Friday, August 25, 2006

I did something that made me feel really grown-up today . . . I filled out all the paperwork to roll over my pension from my previous job into the retirement plan at my new job. There were a few questions I didn’t quite understand until I compared the letter of explanation of my pension from old job with the questions on the form for the new job plan, but upon signing the forms, I had a very nice feeling of maturity and stability.

But filling them out made me start thinking a lot about the future, which I don’t like to do a lot because from where I sit now, still single at age 35 with no marital prospects on the horizon, living in a rental house, having just started what is basically an entry-level job on my chosen career path in the publishing industry, and with a decade or more of student loan payments about to begin, the future is a little bit scary and a good bit daunting. I prefer to think in shorter terms—jury duty next week, ACFW conference next month, trip to England next summer.
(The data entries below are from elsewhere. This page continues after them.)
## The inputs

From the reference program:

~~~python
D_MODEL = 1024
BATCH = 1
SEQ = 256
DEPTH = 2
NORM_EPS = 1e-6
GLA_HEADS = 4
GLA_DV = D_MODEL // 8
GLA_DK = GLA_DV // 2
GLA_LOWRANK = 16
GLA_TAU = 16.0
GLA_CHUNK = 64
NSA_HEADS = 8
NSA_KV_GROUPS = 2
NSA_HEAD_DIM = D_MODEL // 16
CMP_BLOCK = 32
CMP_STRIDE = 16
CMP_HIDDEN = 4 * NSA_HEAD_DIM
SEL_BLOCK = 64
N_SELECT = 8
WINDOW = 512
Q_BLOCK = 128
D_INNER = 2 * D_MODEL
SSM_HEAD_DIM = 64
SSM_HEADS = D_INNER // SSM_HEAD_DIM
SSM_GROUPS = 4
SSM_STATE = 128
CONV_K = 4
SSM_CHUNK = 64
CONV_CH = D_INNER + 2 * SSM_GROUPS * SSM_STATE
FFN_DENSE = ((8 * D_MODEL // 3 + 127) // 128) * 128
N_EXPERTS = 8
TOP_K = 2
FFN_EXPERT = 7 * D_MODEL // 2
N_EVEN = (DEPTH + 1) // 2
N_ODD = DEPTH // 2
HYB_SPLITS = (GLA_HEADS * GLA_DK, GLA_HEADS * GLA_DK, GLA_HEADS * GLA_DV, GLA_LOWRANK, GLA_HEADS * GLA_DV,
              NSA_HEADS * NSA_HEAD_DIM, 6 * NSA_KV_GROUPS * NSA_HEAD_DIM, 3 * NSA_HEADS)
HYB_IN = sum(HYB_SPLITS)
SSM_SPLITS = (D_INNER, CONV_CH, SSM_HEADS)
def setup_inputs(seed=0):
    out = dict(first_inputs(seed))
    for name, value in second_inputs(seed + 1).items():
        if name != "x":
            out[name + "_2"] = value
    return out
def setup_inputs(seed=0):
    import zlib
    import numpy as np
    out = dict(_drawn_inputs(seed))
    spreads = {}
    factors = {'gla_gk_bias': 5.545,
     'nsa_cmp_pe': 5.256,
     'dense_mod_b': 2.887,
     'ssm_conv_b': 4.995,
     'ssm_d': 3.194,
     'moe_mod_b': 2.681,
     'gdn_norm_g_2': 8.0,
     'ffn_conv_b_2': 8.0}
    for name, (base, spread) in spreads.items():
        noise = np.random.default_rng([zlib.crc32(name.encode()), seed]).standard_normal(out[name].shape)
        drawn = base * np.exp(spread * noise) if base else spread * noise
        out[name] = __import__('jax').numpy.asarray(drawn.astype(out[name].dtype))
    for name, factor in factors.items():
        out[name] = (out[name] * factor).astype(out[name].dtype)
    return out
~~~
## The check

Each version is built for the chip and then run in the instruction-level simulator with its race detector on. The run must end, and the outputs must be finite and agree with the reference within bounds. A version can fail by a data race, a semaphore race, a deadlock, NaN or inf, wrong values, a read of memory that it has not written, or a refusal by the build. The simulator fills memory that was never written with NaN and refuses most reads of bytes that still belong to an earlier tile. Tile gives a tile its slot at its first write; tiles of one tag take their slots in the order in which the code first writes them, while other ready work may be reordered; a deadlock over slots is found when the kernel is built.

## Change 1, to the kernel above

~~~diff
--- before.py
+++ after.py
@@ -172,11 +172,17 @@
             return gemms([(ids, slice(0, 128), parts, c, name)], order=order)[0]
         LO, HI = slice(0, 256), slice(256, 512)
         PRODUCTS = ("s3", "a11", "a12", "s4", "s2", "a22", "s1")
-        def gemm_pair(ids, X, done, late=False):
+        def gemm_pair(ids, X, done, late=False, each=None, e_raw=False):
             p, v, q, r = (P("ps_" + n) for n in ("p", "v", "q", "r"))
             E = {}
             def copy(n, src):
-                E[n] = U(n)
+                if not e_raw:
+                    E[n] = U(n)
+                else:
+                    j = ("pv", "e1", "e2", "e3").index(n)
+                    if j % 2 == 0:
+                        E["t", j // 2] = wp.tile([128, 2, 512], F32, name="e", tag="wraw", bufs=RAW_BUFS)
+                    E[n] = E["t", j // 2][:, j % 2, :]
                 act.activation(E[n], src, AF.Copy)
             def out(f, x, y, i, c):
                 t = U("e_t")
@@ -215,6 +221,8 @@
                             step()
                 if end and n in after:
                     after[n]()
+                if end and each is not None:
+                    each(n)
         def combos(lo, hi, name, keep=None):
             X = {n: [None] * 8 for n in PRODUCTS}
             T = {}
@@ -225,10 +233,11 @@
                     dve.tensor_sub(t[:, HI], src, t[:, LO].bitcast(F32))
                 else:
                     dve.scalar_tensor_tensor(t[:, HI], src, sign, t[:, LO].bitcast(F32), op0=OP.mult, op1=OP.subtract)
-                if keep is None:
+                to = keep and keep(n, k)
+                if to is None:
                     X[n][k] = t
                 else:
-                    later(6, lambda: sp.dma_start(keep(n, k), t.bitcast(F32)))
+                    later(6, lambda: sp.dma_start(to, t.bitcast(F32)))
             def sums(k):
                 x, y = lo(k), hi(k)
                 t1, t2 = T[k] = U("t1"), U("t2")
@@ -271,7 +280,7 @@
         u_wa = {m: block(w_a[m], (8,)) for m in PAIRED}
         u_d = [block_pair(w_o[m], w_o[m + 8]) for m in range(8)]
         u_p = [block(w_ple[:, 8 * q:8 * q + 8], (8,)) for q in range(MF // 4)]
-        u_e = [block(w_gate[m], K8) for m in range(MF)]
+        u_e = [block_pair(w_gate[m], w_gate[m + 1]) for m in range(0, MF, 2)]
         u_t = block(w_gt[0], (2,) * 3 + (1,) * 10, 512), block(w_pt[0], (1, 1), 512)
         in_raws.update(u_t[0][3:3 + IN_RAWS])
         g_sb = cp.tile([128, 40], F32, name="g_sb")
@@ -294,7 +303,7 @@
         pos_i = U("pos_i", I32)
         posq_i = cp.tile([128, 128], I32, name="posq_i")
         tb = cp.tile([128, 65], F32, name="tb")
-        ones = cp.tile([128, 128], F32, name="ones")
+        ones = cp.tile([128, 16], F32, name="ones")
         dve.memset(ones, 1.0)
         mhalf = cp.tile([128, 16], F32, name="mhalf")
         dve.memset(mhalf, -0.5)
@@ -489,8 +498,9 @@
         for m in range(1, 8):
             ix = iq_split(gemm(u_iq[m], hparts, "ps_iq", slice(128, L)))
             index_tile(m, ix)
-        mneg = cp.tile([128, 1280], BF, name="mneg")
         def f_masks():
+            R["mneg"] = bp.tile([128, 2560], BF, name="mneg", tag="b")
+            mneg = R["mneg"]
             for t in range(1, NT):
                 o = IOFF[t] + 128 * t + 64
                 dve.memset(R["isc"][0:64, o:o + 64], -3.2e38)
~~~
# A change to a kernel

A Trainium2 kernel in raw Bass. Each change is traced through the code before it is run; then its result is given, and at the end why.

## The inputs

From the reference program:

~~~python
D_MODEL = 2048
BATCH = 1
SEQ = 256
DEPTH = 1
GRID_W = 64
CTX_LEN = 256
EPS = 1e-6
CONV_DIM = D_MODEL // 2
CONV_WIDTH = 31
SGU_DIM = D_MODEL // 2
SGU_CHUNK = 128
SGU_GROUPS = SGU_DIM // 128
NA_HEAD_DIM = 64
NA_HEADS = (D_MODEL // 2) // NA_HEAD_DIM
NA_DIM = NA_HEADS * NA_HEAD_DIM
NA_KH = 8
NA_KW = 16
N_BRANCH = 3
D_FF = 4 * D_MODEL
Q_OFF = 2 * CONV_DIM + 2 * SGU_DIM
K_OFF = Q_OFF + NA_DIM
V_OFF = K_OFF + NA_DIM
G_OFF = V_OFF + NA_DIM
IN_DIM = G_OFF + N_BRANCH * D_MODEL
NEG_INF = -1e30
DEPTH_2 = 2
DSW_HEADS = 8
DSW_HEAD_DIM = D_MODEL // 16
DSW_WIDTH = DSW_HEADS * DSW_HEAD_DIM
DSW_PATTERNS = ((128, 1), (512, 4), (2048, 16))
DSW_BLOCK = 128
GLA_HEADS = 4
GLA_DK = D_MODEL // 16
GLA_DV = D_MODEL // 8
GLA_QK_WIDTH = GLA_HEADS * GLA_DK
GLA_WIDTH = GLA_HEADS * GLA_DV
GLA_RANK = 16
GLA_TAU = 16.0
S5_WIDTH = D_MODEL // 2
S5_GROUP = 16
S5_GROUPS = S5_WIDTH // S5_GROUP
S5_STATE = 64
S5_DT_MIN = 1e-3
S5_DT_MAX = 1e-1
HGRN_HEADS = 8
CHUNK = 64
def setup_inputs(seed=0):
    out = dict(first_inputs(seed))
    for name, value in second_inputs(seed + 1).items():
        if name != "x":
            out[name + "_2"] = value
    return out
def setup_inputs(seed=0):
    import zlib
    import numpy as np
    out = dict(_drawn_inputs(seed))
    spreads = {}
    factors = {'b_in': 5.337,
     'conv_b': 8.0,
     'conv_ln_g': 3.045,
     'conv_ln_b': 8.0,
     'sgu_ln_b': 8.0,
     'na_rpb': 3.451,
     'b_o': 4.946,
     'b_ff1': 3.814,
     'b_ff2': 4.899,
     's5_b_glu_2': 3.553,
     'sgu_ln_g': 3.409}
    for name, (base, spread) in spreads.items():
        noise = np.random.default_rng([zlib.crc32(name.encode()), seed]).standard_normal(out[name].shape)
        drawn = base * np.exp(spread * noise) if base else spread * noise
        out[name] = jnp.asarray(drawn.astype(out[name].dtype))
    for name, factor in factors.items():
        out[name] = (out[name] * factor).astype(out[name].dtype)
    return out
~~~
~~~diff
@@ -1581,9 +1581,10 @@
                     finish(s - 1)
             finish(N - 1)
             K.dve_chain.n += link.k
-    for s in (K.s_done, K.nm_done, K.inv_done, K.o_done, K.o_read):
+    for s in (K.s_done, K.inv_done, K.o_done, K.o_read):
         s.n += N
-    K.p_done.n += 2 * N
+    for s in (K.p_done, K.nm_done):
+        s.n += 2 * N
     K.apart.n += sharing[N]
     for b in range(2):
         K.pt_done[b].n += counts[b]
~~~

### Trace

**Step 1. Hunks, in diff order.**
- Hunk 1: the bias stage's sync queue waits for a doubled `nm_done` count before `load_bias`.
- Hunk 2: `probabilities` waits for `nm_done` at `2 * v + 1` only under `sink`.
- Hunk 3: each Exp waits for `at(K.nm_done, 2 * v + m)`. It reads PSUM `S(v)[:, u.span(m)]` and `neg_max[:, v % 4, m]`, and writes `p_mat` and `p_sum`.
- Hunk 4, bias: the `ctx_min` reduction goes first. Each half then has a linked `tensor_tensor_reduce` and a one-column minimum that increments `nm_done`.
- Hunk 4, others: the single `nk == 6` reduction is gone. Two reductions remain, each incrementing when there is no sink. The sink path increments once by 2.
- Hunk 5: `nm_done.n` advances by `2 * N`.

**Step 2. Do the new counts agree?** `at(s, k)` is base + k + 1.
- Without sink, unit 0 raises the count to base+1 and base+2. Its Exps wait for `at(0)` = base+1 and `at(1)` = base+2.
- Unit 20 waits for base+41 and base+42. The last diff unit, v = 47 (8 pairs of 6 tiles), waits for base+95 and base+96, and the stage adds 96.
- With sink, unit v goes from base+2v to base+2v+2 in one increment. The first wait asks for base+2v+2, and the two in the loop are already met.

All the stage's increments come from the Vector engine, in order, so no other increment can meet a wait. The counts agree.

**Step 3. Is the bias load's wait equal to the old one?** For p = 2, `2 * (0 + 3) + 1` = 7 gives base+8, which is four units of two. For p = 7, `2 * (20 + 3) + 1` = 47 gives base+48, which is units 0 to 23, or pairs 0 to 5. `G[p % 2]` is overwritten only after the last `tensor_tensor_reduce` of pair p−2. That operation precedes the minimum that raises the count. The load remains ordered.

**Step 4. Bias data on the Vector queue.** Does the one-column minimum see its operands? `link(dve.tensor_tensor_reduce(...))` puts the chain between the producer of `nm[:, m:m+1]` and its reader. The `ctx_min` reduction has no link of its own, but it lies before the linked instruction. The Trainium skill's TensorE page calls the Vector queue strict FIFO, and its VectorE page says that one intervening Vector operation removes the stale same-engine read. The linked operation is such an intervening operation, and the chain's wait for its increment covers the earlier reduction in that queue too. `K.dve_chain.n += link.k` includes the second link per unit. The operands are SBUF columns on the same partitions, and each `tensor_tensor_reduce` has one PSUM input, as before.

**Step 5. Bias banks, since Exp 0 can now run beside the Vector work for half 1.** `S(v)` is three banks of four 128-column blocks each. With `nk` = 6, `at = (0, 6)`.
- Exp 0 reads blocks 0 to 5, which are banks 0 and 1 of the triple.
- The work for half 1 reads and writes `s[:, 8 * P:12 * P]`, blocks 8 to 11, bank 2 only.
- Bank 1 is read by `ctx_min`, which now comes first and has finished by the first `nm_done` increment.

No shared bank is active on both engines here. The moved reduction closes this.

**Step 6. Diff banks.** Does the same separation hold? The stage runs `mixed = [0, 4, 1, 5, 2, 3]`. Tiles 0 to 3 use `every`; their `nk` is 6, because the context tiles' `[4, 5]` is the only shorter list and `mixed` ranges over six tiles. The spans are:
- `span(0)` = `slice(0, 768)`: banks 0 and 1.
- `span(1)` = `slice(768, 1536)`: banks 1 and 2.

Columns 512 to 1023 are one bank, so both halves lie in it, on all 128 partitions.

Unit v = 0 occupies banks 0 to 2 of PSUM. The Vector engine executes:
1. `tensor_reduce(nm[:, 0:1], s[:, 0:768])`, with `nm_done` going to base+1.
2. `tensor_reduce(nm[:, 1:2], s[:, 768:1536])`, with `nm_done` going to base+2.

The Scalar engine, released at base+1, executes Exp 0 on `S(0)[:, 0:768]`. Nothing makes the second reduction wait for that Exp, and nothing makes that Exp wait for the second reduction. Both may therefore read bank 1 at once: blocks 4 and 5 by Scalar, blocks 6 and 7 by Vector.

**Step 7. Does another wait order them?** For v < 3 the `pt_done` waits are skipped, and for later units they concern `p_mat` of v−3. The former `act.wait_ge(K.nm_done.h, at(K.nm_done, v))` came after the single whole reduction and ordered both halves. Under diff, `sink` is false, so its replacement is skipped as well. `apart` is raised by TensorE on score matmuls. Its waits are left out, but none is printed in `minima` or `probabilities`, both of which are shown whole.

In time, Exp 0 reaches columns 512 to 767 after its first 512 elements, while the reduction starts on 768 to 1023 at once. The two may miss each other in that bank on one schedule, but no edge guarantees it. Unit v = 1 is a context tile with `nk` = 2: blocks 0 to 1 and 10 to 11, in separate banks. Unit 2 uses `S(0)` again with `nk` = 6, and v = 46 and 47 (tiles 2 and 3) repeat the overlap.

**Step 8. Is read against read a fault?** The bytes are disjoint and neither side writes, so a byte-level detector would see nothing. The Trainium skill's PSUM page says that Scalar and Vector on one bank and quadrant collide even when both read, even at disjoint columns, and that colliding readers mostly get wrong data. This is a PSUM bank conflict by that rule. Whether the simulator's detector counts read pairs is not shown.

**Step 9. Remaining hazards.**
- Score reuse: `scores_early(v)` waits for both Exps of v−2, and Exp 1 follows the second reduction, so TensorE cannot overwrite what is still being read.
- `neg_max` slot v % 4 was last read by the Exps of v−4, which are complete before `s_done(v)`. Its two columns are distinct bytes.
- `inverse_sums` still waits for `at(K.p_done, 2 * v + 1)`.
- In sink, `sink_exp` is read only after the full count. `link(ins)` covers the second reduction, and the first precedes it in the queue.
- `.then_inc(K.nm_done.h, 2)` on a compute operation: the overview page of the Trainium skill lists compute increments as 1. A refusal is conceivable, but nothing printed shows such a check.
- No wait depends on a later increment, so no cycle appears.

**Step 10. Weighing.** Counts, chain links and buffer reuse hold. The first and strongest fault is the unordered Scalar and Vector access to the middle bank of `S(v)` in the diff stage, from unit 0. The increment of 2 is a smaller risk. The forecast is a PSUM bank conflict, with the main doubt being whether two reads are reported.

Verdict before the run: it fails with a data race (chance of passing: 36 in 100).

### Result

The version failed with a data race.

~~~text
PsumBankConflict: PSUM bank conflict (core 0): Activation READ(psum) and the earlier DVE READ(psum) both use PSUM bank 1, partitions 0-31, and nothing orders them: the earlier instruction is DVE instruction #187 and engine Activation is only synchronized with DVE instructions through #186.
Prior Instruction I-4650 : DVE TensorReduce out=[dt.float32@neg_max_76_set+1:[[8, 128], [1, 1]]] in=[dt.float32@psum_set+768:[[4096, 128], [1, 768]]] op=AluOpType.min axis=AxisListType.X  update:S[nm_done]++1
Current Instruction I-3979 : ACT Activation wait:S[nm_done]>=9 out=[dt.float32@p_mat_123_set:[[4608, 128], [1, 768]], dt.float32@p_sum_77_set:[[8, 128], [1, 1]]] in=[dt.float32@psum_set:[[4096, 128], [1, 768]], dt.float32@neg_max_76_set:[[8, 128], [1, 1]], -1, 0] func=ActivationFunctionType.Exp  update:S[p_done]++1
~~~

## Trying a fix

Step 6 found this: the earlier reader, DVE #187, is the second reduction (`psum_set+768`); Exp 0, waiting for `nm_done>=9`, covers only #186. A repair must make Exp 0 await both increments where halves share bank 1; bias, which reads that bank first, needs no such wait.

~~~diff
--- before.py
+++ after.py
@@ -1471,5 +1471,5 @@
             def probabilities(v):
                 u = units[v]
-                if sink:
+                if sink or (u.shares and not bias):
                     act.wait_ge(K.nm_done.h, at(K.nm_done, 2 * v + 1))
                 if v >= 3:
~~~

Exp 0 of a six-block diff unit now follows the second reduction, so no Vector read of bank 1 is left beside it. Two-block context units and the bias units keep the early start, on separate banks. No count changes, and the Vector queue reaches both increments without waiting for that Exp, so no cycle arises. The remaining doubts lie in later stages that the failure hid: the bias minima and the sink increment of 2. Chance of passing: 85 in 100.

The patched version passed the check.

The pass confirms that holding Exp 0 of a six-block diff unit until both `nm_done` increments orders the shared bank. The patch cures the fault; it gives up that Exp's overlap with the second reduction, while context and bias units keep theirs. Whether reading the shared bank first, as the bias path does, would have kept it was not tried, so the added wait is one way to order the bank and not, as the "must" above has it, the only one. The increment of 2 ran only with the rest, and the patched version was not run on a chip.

When I was 25, I could no more imagine what I would be doing at 35 than I could imagine being a cabbage farmer on the third moon of Jupiter. I did have a goal set that I would be finished with school and starting my “real” career by this time—which I accomplished. But that was just a “goal” for some amorphous, distant future. Now at 35, I cannot conceive of what I will be doing when I turn 45. I would like to be well advanced in my career, an editor at a larger publishing house than where I currently work, teaching creative writing as an adjunct, and traveling to writing conferences representing my house and teaching seminars. Of course, when I was 25 and had just started working at the newspaper, I had no idea I would still be working there until three weeks before I turned 35. How many places will I work in the next ten years? I like stability, but I also do have goals (dare I call them ambitions?) for where I want my career to go. Hopefully, I will be able to fulfill most of those goals here at Ideals/Guideposts. And who knows, with the expansion of several lines here, including the fiction line through Guideposts, in ten years, this may be the “larger” publishing house for which I’d like to be working. I hope so.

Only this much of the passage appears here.